**Data shown**.
=== Section Start ===
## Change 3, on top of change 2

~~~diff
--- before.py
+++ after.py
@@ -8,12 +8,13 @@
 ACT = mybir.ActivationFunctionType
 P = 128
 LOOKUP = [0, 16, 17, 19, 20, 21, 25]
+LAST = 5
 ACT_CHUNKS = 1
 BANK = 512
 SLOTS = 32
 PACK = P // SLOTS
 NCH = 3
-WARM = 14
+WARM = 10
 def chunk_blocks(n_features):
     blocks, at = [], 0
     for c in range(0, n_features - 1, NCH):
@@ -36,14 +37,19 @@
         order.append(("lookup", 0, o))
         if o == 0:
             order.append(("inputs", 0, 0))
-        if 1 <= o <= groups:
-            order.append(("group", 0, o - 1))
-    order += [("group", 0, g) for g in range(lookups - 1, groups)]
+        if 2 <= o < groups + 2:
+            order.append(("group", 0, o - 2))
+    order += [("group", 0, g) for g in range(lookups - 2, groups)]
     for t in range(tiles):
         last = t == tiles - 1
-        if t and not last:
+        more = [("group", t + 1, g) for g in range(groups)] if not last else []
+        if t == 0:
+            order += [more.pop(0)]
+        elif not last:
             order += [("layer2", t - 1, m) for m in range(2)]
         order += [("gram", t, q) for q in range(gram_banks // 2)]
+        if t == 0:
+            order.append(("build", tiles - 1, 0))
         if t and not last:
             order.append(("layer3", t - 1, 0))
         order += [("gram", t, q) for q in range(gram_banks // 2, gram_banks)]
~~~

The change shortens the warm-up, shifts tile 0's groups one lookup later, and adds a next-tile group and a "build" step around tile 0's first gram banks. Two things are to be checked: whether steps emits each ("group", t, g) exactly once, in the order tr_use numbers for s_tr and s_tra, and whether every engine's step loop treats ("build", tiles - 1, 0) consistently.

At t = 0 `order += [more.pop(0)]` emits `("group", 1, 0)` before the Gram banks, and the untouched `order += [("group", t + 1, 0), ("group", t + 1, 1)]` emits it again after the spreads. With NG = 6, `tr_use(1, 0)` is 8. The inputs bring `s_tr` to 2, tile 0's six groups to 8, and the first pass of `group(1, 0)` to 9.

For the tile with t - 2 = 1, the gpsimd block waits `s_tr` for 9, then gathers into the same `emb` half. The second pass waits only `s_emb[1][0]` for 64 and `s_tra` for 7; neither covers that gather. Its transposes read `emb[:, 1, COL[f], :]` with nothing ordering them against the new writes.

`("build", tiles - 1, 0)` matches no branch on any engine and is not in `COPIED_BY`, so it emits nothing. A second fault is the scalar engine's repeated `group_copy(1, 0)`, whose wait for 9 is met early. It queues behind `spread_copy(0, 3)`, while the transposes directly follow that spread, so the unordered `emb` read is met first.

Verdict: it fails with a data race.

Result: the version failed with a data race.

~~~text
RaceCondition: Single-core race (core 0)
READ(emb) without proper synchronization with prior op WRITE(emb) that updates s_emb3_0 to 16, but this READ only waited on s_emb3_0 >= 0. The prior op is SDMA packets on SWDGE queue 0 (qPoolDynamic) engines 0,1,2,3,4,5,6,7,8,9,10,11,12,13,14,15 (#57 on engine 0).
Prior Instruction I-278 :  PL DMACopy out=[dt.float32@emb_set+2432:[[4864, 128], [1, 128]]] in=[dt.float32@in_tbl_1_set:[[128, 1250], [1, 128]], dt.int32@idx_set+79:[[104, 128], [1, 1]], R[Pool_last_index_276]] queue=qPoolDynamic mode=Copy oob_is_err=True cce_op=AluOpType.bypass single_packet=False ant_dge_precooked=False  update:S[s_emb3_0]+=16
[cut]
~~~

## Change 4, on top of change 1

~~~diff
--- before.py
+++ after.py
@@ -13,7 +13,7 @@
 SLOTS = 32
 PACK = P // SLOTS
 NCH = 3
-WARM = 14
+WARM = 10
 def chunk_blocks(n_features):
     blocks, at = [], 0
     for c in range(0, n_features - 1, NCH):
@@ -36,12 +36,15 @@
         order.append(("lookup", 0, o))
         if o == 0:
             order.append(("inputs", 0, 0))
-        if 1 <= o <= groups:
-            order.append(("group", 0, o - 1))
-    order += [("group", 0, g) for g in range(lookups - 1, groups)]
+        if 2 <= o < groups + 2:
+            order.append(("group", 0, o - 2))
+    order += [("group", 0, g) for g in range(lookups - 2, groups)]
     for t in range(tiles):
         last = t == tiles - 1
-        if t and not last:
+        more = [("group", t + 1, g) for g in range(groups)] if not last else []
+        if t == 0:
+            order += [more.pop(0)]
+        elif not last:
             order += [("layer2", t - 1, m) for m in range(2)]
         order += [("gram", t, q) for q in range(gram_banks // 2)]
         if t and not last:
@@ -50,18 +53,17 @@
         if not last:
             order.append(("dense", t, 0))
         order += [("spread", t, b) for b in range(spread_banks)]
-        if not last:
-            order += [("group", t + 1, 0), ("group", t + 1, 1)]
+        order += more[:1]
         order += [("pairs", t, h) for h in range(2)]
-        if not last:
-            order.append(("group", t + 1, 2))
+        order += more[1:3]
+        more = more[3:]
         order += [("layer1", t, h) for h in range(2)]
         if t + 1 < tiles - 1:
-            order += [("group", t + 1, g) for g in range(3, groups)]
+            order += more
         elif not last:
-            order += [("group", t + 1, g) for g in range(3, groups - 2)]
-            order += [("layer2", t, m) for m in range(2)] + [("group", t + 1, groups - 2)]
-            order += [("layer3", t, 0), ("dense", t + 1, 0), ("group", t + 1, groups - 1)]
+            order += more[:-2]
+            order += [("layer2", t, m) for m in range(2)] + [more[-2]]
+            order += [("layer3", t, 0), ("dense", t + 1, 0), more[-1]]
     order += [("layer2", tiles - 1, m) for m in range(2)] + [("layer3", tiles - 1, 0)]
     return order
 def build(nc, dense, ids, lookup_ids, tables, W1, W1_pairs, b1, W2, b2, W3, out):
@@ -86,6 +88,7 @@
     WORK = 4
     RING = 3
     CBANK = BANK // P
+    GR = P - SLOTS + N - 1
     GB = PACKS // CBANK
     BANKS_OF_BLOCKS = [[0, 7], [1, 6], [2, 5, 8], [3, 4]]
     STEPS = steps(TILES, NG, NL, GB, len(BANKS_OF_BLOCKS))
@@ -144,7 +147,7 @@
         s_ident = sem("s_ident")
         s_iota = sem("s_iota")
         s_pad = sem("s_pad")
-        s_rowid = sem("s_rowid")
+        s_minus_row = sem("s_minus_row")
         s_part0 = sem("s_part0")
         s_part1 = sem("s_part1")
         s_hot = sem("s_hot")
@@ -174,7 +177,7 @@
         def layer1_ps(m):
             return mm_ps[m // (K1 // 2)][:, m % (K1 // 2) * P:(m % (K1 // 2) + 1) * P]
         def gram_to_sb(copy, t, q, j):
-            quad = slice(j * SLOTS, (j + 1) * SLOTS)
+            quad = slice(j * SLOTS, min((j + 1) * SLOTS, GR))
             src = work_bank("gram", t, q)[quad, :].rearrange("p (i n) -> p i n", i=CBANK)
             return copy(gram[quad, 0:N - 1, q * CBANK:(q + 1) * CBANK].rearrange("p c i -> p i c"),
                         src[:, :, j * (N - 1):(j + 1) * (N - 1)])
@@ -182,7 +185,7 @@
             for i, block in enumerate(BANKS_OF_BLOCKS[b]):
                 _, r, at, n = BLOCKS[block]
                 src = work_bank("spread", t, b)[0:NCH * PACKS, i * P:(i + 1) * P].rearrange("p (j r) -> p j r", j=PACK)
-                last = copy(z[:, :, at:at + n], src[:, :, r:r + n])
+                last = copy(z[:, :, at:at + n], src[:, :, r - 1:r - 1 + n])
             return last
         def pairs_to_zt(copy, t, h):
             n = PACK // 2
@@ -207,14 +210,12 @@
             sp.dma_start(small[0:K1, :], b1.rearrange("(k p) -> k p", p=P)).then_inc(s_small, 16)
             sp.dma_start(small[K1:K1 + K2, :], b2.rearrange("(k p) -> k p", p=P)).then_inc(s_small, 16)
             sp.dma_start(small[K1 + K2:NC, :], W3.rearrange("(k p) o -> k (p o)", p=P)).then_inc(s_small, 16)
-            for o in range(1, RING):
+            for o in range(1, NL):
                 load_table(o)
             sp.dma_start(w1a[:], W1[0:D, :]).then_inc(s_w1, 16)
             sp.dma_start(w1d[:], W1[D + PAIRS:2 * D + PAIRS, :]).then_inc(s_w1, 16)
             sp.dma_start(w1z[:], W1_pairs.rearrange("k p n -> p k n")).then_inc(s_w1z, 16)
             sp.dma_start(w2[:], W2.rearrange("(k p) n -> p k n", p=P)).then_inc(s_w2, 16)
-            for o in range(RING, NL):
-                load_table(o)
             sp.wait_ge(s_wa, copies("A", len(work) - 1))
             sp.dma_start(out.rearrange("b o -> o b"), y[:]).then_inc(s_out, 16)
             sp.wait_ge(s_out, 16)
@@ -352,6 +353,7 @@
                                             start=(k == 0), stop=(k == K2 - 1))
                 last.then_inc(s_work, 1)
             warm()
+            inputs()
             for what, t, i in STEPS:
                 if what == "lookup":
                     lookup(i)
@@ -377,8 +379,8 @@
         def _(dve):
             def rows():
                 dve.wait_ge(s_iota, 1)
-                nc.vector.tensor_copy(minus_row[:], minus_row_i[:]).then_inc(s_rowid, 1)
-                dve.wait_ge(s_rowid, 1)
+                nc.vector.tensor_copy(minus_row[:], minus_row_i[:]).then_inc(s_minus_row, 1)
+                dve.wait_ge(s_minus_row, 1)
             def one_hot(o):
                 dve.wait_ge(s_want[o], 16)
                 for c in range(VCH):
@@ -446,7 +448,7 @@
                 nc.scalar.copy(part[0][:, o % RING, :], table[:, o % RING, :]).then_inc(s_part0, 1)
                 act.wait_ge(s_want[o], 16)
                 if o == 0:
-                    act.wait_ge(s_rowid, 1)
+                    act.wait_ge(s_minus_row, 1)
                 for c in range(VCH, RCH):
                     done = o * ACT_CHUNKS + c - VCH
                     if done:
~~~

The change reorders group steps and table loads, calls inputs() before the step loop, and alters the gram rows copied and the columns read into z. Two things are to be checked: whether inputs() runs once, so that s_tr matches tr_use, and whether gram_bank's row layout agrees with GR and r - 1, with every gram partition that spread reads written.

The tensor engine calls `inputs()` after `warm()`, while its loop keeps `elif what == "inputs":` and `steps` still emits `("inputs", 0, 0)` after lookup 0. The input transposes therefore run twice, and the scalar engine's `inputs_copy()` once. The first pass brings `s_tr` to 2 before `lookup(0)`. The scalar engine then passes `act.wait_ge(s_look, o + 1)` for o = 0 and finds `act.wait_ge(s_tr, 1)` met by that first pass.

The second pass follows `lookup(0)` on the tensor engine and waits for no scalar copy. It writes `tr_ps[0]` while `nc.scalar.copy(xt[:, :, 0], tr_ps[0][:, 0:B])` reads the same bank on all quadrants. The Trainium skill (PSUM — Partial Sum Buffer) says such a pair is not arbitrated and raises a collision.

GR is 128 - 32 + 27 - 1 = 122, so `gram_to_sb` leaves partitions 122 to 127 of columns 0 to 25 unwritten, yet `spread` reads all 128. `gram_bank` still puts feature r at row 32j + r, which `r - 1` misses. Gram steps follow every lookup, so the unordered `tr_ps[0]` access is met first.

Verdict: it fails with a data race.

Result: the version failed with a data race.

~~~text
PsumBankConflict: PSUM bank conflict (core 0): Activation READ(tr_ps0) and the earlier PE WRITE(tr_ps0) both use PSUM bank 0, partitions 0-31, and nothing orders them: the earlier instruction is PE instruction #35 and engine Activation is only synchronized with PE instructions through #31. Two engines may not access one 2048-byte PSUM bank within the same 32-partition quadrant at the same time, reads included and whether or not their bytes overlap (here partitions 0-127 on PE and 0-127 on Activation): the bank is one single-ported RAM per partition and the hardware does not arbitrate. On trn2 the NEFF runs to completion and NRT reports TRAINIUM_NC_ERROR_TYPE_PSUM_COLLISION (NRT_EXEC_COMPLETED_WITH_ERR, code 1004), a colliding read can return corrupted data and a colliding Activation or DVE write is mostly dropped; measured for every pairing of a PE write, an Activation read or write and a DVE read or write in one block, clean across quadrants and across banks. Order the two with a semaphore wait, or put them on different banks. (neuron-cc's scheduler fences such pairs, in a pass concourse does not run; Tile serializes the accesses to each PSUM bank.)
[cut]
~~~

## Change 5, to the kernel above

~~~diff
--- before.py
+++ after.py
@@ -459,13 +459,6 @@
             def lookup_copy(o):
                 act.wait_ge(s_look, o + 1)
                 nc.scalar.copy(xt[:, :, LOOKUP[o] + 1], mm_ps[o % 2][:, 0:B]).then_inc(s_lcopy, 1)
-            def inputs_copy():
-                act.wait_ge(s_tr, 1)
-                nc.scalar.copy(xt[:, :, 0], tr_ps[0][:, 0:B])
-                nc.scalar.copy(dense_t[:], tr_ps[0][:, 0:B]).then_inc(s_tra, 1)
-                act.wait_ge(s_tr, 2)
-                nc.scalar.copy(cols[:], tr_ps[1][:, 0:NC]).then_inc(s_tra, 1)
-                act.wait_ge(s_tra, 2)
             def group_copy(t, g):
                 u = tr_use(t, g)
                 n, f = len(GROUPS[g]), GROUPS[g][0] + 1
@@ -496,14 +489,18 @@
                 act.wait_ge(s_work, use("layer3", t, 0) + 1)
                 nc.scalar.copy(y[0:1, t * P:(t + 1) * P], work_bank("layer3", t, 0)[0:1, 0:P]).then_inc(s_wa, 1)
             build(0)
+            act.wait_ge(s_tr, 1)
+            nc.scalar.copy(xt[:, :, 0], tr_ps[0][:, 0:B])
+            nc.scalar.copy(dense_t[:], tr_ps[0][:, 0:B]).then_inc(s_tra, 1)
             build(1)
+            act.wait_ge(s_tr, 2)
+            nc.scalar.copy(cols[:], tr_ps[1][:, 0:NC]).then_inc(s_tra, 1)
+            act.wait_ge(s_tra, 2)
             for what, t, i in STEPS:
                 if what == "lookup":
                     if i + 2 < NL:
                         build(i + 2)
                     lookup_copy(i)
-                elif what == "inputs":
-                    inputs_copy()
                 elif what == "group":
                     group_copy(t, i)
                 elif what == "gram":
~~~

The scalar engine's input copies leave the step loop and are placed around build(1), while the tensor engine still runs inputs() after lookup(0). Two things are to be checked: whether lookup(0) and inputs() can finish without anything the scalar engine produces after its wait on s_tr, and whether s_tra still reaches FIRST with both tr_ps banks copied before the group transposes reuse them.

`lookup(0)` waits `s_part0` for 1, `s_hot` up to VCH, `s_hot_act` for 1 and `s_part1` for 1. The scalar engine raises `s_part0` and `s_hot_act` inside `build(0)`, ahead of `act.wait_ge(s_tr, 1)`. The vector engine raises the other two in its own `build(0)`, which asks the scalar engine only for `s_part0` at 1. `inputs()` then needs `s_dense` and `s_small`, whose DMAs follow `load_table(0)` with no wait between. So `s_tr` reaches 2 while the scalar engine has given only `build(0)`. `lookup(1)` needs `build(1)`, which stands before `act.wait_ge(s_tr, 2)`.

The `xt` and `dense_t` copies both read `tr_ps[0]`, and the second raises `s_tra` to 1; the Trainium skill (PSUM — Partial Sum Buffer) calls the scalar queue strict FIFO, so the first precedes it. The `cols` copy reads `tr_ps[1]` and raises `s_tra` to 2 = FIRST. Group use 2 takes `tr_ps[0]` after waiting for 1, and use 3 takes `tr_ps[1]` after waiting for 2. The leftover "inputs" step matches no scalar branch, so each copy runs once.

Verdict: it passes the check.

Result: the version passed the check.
=== Section End ===
What lines of the material above contain "elif"? Return each of them.

+        elif not last:
+        elif not last:
         elif not last:
The tensor engine calls `inputs()` after `warm()`, while its loop keeps `elif what == "inputs":` and `steps` still emits `("inputs", 0, 0)` after lookup 0. The input transposes therefore run twice, and the scalar engine's `inputs_copy()` once. The first pass brings `s_tr` to 2 before `lookup(0)`. The scalar engine then passes `act.wait_ge(s_look, o + 1)` for o = 0 and finds `act.wait_ge(s_tr, 1)` met by that first pass.
-                elif what == "inputs":
                 elif what == "group":
                 elif what == "gram":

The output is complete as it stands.